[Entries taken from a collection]
■ ■ ■
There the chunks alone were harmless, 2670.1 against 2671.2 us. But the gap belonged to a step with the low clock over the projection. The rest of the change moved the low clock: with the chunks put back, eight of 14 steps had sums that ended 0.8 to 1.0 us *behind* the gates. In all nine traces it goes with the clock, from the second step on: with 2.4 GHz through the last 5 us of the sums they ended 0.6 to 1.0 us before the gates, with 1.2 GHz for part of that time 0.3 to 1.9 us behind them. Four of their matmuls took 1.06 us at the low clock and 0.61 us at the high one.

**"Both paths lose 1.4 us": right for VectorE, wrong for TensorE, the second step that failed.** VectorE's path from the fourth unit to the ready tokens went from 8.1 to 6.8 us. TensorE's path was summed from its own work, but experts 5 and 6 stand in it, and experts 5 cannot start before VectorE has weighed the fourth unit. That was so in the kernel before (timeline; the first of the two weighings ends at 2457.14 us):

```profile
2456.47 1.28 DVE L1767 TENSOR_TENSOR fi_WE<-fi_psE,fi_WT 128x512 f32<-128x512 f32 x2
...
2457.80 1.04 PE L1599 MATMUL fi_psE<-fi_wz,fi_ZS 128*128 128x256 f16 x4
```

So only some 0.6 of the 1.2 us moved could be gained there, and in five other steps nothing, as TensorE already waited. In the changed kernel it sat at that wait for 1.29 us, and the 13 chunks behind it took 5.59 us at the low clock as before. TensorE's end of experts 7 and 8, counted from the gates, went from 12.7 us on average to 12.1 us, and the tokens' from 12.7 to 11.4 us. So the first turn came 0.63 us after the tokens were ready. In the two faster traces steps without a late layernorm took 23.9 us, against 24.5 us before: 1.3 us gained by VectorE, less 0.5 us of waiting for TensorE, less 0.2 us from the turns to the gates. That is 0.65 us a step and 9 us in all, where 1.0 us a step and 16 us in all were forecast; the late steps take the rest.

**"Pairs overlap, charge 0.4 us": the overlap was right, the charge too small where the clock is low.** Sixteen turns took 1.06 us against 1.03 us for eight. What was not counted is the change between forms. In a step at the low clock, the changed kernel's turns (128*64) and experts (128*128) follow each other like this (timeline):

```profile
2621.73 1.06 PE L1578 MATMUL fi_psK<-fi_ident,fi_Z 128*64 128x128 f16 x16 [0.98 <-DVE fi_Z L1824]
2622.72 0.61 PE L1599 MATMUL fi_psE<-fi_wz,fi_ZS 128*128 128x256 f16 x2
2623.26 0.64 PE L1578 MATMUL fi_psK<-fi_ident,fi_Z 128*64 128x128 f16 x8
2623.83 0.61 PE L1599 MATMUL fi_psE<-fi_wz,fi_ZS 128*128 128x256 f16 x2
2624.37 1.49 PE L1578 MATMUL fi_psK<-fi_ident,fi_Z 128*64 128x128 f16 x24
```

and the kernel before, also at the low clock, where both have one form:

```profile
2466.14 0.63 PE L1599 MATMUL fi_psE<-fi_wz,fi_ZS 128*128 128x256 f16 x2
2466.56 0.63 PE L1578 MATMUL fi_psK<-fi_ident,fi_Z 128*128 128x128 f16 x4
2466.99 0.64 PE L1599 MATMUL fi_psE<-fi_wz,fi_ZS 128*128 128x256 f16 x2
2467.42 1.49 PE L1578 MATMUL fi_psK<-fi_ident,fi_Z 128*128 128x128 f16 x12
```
■ ■ ■
What you have to do: Write each line above out exactly.

Exercise output:
There the chunks alone were harmless, 2670.1 against 2671.2 us. But the gap belonged to a step with the low clock over the projection. The rest of the change moved the low clock: with the chunks put back, eight of 14 steps had sums that ended 0.8 to 1.0 us *behind* the gates. In all nine traces it goes with the clock, from the second step on: with 2.4 GHz through the last 5 us of the sums they ended 0.6 to 1.0 us before the gates, with 1.2 GHz for part of that time 0.3 to 1.9 us behind them. Four of their matmuls took 1.06 us at the low clock and 0.61 us at the high one.

**"Both paths lose 1.4 us": right for VectorE, wrong for TensorE, the second step that failed.** VectorE's path from the fourth unit to the ready tokens went from 8.1 to 6.8 us. TensorE's path was summed from its own work, but experts 5 and 6 stand in it, and experts 5 cannot start before VectorE has weighed the fourth unit. That was so in the kernel before (timeline; the first of the two weighings ends at 2457.14 us):

```profile
2456.47 1.28 DVE L1767 TENSOR_TENSOR fi_WE<-fi_psE,fi_WT 128x512 f32<-128x512 f32 x2
...
2457.80 1.04 PE L1599 MATMUL fi_psE<-fi_wz,fi_ZS 128*128 128x256 f16 x4
```

So only some 0.6 of the 1.2 us moved could be gained there, and in five other steps nothing, as TensorE already waited. In the changed kernel it sat at that wait for 1.29 us, and the 13 chunks behind it took 5.59 us at the low clock as before. TensorE's end of experts 7 and 8, counted from the gates, went from 12.7 us on average to 12.1 us, and the tokens' from 12.7 to 11.4 us. So the first turn came 0.63 us after the tokens were ready. In the two faster traces steps without a late layernorm took 23.9 us, against 24.5 us before: 1.3 us gained by VectorE, less 0.5 us of waiting for TensorE, less 0.2 us from the turns to the gates. That is 0.65 us a step and 9 us in all, where 1.0 us a step and 16 us in all were forecast; the late steps take the rest.

**"Pairs overlap, charge 0.4 us": the overlap was right, the charge too small where the clock is low.** Sixteen turns took 1.06 us against 1.03 us for eight. What was not counted is the change between forms. In a step at the low clock, the changed kernel's turns (128*64) and experts (128*128) follow each other like this (timeline):

```profile
2621.73 1.06 PE L1578 MATMUL fi_psK<-fi_ident,fi_Z 128*64 128x128 f16 x16 [0.98 <-DVE fi_Z L1824]
2622.72 0.61 PE L1599 MATMUL fi_psE<-fi_wz,fi_ZS 128*128 128x256 f16 x2
2623.26 0.64 PE L1578 MATMUL fi_psK<-fi_ident,fi_Z 128*64 128x128 f16 x8
2623.83 0.61 PE L1599 MATMUL fi_psE<-fi_wz,fi_ZS 128*128 128x256 f16 x2
2624.37 1.49 PE L1578 MATMUL fi_psK<-fi_ident,fi_Z 128*64 128x128 f16 x24
```

and the kernel before, also at the low clock, where both have one form:

```profile
2466.14 0.63 PE L1599 MATMUL fi_psE<-fi_wz,fi_ZS 128*128 128x256 f16 x2
2466.56 0.63 PE L1578 MATMUL fi_psK<-fi_ident,fi_Z 128*128 128x128 f16 x4
2466.99 0.64 PE L1599 MATMUL fi_psE<-fi_wz,fi_ZS 128*128 128x256 f16 x2
2467.42 1.49 PE L1578 MATMUL fi_psK<-fi_ident,fi_Z 128*128 128x128 f16 x12
```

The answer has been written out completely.